TASK INPUTS>
=====
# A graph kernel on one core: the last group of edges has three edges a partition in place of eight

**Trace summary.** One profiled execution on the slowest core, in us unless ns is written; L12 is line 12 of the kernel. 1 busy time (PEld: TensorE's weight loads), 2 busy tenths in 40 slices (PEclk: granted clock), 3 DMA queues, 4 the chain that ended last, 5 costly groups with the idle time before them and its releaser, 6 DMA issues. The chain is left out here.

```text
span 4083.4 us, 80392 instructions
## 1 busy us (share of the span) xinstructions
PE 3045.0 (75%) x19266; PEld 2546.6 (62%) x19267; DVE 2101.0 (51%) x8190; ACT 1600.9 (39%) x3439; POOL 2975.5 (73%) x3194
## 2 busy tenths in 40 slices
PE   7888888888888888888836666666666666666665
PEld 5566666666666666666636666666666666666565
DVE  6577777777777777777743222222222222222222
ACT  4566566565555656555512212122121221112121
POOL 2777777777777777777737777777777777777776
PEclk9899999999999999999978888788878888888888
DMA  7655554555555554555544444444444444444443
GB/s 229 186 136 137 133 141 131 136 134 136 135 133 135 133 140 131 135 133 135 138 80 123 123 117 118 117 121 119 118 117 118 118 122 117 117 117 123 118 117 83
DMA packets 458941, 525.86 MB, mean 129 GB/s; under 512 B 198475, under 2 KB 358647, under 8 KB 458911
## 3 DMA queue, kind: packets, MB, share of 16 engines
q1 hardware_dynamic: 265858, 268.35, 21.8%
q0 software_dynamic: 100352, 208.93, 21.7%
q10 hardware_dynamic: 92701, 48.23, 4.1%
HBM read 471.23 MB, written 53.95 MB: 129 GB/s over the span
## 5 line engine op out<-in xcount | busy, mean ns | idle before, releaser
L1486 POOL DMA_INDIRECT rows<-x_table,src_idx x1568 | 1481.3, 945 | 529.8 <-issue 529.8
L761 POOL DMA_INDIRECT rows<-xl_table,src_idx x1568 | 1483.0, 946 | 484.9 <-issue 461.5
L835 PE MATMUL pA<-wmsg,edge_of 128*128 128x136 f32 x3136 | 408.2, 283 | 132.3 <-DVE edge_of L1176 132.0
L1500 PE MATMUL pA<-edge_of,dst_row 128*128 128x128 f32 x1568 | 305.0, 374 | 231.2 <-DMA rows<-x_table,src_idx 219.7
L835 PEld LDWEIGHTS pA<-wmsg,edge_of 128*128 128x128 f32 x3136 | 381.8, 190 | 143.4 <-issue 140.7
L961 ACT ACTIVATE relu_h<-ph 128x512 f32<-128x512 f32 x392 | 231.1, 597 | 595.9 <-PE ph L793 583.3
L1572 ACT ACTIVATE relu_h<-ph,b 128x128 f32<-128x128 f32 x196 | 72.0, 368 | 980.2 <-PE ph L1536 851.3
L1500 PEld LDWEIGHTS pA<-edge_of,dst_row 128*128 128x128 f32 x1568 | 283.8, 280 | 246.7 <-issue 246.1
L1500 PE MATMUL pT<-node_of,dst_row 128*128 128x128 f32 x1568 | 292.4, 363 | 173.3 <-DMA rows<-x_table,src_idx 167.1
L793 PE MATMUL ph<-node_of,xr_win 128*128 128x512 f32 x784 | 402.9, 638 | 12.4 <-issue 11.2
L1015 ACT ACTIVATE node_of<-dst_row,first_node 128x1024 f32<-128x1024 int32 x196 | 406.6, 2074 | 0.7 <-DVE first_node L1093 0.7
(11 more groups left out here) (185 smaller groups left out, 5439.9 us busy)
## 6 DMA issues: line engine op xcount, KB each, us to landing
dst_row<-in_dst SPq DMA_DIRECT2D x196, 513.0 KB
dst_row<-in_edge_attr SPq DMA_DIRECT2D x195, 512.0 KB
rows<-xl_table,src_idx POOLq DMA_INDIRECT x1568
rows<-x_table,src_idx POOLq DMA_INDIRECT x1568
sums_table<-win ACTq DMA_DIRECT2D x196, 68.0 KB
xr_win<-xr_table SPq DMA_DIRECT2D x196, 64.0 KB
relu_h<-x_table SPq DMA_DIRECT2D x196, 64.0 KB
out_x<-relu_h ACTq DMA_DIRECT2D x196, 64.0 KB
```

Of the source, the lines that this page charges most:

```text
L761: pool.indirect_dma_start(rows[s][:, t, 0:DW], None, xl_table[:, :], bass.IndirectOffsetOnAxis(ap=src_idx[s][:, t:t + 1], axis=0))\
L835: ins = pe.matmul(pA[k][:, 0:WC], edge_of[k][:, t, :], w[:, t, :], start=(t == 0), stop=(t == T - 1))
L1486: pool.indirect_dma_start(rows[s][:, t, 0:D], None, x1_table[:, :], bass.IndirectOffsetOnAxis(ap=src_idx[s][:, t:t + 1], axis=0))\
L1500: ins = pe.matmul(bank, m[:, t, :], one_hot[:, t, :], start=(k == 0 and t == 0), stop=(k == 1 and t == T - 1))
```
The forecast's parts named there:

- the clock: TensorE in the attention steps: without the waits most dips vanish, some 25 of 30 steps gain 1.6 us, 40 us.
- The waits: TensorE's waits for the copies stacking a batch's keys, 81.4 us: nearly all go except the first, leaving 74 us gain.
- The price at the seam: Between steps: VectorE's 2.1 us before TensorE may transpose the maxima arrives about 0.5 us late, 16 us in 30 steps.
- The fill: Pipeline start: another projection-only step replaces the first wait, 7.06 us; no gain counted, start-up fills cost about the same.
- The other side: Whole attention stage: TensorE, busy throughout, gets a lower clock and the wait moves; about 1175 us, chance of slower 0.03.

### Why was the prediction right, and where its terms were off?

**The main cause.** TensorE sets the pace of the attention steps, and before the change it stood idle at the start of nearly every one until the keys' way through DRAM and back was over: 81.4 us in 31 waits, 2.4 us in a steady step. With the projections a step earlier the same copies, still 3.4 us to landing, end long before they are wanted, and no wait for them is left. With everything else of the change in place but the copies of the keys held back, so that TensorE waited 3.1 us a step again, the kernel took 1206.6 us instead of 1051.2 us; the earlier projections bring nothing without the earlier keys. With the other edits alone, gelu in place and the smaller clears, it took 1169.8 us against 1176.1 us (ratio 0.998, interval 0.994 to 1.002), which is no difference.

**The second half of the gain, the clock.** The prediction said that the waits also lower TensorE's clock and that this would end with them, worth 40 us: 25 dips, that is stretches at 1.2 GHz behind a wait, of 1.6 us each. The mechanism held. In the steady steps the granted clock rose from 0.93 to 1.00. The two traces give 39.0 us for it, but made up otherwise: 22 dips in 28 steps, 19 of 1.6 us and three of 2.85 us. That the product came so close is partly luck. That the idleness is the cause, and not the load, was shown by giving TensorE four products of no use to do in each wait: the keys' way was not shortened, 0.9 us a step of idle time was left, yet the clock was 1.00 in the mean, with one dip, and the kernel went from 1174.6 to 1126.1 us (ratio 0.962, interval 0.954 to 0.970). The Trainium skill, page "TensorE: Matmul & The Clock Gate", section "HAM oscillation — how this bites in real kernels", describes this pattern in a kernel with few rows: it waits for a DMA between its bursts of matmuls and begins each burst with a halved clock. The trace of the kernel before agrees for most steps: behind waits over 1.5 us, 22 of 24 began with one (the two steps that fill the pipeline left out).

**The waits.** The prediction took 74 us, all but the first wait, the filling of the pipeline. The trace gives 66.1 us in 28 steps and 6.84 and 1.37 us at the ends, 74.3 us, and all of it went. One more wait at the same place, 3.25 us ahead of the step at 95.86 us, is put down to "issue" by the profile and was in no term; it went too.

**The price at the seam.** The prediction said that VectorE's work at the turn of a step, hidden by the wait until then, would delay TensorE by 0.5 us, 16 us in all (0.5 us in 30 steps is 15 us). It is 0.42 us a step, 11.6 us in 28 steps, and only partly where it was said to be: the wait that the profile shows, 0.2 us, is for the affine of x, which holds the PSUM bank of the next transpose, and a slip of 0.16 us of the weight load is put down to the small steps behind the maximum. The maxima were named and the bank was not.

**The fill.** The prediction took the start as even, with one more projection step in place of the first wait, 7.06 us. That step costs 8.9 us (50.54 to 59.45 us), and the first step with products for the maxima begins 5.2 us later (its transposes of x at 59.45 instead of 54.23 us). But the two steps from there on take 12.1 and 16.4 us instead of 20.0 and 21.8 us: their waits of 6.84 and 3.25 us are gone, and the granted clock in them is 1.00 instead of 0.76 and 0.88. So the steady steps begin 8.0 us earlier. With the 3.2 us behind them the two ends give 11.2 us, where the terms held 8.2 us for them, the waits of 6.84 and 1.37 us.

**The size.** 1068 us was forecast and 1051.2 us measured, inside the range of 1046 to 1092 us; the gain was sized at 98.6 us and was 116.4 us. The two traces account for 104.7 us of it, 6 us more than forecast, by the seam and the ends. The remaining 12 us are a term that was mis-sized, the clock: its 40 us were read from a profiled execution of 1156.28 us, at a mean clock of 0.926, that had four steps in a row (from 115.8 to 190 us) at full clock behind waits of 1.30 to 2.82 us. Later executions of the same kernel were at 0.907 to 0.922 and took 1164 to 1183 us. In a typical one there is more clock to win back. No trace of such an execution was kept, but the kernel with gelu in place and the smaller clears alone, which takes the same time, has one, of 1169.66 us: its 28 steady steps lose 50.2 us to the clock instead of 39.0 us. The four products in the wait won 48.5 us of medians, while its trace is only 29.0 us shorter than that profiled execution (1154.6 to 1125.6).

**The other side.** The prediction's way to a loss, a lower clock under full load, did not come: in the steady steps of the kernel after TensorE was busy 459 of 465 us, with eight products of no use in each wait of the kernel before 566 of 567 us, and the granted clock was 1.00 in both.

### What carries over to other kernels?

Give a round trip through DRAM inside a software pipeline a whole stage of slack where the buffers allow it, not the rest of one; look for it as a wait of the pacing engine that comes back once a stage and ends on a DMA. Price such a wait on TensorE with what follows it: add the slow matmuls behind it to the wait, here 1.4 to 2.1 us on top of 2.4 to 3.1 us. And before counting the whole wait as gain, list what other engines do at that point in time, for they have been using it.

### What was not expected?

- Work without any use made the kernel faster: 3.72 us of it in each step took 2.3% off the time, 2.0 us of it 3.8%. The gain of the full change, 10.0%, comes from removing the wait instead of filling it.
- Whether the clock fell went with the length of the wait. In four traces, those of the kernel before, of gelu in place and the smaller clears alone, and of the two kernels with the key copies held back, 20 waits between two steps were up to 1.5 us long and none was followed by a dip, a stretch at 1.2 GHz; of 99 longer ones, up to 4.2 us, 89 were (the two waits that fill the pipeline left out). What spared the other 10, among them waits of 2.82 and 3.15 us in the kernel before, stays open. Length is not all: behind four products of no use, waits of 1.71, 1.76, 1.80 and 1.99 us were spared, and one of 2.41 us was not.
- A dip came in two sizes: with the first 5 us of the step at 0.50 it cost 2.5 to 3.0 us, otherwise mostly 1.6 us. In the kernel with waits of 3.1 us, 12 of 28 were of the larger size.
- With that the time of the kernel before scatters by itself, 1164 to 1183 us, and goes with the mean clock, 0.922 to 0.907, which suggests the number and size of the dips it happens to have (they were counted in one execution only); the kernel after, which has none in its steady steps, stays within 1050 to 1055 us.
=====
Search the listing above for the lines with "- The waits: TensorE's" and "### Why was", then output those lines and all lines between them exactly.

- The waits: TensorE's waits for the copies stacking a batch's keys, 81.4 us: nearly all go except the first, leaving 74 us gain.
- The price at the seam: Between steps: VectorE's 2.1 us before TensorE may transpose the maxima arrives about 0.5 us late, 16 us in 30 steps.
- The fill: Pipeline start: another projection-only step replaces the first wait, 7.06 us; no gain counted, start-up fills cost about the same.
- The other side: Whole attention stage: TensorE, busy throughout, gets a lower clock and the wait moves; about 1175 us, chance of slower 0.03.

### Why was the prediction right, and where its terms were off?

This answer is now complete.